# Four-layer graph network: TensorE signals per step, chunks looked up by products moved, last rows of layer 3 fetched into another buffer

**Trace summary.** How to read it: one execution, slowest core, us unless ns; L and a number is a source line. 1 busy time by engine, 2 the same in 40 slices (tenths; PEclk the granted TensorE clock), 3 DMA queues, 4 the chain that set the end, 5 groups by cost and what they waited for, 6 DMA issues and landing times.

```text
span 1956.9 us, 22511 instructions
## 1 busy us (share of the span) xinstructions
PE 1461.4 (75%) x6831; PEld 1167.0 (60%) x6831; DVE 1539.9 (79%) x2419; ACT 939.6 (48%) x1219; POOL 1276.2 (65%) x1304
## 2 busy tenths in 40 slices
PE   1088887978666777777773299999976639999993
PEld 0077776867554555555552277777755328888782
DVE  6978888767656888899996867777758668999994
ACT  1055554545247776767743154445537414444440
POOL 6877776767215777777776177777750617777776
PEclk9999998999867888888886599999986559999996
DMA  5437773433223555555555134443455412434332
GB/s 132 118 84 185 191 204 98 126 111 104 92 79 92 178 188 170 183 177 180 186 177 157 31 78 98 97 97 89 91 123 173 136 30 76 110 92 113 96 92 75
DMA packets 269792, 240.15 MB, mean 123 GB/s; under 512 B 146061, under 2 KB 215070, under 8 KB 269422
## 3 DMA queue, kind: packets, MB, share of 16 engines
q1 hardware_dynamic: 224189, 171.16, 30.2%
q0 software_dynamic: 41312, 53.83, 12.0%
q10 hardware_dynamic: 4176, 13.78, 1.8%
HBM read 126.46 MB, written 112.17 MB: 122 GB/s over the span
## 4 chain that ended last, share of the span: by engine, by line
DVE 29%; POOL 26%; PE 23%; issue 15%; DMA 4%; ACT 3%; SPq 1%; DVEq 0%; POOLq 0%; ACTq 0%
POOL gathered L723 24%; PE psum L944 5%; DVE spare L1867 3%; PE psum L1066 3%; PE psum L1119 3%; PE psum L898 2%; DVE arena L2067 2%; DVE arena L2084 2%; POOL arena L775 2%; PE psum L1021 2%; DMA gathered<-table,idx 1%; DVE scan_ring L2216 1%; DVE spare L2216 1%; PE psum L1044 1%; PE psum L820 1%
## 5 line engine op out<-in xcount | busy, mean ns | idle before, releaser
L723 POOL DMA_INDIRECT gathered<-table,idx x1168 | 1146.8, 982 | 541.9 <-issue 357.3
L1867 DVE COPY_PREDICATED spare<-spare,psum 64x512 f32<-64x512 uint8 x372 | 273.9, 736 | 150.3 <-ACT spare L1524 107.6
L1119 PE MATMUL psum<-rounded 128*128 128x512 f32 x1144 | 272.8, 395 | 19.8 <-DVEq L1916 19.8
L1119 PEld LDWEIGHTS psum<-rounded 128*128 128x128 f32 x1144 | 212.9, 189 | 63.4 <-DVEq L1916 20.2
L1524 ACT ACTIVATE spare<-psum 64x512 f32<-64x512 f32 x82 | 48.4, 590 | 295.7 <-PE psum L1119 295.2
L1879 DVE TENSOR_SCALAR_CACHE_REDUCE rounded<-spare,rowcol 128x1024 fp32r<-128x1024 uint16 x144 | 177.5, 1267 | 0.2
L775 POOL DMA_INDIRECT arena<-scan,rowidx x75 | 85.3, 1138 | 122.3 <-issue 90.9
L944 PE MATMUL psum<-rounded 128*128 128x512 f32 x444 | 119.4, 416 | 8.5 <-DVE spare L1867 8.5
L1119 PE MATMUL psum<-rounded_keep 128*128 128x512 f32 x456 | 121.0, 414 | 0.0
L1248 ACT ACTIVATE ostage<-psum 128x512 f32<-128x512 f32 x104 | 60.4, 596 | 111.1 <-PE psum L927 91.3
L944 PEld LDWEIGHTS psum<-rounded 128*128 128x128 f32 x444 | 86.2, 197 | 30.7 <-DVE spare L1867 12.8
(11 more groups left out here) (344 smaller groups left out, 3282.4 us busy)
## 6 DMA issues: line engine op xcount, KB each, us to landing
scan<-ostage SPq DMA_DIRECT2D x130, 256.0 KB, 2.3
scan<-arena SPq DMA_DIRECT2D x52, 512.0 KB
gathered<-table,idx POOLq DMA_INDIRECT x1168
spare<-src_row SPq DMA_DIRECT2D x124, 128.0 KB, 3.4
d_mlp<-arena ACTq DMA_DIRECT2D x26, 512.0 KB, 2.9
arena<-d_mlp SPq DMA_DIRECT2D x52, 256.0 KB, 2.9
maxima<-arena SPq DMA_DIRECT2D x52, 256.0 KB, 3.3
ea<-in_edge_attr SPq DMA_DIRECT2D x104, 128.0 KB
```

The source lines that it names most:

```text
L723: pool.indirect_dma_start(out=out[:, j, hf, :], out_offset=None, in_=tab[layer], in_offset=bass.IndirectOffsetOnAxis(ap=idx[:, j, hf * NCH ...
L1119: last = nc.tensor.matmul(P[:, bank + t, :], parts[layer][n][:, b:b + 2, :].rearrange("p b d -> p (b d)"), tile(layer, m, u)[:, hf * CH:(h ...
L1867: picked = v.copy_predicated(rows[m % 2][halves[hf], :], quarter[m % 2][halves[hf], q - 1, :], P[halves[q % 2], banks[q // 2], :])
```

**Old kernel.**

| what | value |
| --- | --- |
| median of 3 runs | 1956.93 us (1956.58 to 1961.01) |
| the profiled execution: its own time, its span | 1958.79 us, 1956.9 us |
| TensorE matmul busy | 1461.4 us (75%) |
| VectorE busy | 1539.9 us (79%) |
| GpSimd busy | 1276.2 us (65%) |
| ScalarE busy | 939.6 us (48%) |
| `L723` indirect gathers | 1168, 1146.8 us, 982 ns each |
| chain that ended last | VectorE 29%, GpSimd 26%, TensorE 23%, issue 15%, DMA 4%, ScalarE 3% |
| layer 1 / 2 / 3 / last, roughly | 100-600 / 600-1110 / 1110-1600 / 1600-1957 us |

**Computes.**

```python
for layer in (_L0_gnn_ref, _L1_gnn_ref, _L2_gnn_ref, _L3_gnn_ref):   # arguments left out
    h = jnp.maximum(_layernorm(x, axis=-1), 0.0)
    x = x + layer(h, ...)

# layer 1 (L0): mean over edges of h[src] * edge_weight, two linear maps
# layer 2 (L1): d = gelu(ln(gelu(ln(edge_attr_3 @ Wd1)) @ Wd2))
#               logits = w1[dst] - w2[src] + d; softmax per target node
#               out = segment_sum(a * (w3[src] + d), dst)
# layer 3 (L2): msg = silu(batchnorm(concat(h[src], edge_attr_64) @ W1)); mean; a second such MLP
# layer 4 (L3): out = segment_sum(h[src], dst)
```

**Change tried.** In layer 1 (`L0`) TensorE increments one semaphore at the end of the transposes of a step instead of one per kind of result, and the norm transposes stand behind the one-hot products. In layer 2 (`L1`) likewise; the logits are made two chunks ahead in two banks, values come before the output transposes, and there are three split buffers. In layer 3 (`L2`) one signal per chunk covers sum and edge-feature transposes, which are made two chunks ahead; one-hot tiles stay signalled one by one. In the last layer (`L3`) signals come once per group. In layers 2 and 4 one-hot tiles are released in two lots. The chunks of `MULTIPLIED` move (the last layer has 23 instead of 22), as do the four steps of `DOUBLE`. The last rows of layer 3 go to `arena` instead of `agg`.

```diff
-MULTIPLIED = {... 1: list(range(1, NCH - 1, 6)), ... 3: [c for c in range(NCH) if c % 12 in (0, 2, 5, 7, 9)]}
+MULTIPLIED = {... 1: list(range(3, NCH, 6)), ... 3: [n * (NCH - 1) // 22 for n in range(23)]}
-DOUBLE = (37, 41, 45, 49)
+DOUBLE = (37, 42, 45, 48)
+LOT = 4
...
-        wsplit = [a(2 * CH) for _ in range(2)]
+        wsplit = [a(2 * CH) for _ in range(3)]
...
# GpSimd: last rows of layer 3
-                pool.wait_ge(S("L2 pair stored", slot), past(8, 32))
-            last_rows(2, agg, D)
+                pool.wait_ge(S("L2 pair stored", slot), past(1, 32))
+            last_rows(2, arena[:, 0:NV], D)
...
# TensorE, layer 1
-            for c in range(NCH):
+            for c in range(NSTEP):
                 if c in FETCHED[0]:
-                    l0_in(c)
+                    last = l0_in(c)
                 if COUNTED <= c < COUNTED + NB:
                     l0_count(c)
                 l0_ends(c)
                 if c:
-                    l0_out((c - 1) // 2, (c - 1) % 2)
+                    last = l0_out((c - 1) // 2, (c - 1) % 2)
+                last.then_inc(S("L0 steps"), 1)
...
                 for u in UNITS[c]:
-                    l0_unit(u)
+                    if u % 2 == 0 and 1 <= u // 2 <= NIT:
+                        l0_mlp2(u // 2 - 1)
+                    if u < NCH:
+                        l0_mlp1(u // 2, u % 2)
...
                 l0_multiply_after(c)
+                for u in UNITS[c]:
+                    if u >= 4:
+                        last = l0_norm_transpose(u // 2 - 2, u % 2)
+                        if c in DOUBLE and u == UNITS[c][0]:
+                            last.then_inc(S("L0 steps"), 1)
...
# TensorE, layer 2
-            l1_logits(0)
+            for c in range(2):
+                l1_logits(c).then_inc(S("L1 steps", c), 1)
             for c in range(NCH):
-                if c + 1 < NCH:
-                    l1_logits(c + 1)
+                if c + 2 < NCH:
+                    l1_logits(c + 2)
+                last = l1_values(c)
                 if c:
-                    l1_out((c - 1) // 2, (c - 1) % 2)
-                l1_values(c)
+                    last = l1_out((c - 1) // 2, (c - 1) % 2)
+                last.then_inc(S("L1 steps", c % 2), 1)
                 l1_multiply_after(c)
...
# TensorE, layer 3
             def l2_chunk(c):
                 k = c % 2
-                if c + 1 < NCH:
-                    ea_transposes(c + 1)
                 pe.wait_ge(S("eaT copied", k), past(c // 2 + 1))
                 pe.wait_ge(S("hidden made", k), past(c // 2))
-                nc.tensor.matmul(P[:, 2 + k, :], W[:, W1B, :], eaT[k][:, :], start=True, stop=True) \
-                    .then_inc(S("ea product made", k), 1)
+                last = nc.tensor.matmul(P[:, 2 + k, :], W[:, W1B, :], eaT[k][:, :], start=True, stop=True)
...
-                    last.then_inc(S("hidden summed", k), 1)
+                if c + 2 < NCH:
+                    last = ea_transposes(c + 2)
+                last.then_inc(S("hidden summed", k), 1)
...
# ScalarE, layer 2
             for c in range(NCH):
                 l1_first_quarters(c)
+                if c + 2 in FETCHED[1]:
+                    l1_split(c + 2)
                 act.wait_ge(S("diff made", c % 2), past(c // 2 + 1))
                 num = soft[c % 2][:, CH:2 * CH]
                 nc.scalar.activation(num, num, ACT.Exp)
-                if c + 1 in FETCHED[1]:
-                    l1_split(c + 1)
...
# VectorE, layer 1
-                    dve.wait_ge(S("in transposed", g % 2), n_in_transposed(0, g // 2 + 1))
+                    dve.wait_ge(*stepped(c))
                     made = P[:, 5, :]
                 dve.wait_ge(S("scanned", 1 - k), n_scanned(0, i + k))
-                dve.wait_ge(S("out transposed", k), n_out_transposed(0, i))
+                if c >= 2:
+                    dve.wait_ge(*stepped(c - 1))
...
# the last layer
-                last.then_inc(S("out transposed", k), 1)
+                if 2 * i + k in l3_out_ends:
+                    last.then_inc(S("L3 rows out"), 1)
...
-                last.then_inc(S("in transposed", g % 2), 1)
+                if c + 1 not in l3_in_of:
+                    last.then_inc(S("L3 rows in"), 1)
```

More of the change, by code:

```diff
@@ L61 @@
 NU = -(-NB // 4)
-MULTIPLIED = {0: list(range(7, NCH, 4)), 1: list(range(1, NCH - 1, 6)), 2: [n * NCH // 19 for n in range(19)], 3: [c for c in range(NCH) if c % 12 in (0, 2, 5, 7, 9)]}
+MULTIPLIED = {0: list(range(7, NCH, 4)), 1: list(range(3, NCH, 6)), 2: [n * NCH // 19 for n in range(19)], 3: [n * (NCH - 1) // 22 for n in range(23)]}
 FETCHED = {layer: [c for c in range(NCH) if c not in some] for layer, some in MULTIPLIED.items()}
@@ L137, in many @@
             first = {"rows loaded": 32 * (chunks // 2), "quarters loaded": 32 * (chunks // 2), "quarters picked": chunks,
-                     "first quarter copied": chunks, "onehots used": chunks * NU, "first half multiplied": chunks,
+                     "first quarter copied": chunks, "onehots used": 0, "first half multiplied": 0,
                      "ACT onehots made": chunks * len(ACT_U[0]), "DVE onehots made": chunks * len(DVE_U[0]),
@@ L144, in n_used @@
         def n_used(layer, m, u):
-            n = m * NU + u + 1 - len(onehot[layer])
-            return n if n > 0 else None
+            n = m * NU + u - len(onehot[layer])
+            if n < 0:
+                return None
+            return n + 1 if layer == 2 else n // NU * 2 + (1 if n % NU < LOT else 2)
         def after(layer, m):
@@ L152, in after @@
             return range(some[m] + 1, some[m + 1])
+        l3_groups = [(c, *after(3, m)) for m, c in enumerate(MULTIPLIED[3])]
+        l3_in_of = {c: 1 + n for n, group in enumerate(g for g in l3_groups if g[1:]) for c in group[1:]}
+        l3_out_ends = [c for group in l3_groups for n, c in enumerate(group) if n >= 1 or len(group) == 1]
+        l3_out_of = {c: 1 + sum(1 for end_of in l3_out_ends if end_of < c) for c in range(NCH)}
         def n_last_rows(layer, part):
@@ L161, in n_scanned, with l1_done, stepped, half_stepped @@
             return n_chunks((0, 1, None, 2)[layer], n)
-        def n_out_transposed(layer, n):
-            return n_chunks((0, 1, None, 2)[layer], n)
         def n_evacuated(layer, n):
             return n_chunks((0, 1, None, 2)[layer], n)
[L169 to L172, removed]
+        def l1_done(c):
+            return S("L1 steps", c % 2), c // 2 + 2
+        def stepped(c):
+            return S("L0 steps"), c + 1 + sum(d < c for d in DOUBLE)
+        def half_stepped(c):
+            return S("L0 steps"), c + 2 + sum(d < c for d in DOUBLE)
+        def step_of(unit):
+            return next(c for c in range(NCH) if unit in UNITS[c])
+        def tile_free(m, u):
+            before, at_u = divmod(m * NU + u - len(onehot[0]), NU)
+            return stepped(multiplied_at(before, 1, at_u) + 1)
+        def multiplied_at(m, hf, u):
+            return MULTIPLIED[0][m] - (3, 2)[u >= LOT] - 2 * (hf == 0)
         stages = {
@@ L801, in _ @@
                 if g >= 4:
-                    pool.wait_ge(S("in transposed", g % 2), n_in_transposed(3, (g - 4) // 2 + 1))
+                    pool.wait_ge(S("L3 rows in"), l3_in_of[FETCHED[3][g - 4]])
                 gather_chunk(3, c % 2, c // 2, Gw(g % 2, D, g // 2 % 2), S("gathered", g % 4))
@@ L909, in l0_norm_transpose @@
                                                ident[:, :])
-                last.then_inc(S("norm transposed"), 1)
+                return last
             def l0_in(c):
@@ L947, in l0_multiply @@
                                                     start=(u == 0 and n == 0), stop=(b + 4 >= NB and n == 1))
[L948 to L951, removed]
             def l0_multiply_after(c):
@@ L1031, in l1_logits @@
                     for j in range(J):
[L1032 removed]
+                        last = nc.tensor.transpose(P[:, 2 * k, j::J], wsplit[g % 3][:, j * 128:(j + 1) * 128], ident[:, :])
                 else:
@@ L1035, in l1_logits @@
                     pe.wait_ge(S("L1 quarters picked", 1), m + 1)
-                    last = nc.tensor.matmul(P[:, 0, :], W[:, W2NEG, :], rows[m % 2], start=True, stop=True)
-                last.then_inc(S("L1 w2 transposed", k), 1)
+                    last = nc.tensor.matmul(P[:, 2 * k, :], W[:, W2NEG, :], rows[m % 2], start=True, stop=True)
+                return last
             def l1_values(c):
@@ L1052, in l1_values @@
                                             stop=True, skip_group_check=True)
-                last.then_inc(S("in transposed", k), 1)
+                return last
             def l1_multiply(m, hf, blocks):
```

» **What the exercise asks**:
Would you print exactly and only the lines of the material above that run from the line with "to 1961.01) |" through the line with "ScalarE 3% |", both included?

» **Solution below**:
| median of 3 runs | 1956.93 us (1956.58 to 1961.01) |
| the profiled execution: its own time, its span | 1958.79 us, 1956.9 us |
| TensorE matmul busy | 1461.4 us (75%) |
| VectorE busy | 1539.9 us (79%) |
| GpSimd busy | 1276.2 us (65%) |
| ScalarE busy | 939.6 us (48%) |
| `L723` indirect gathers | 1168, 1146.8 us, 982 ns each |
| chain that ended last | VectorE 29%, GpSimd 26%, TensorE 23%, issue 15%, DMA 4%, ScalarE 3% |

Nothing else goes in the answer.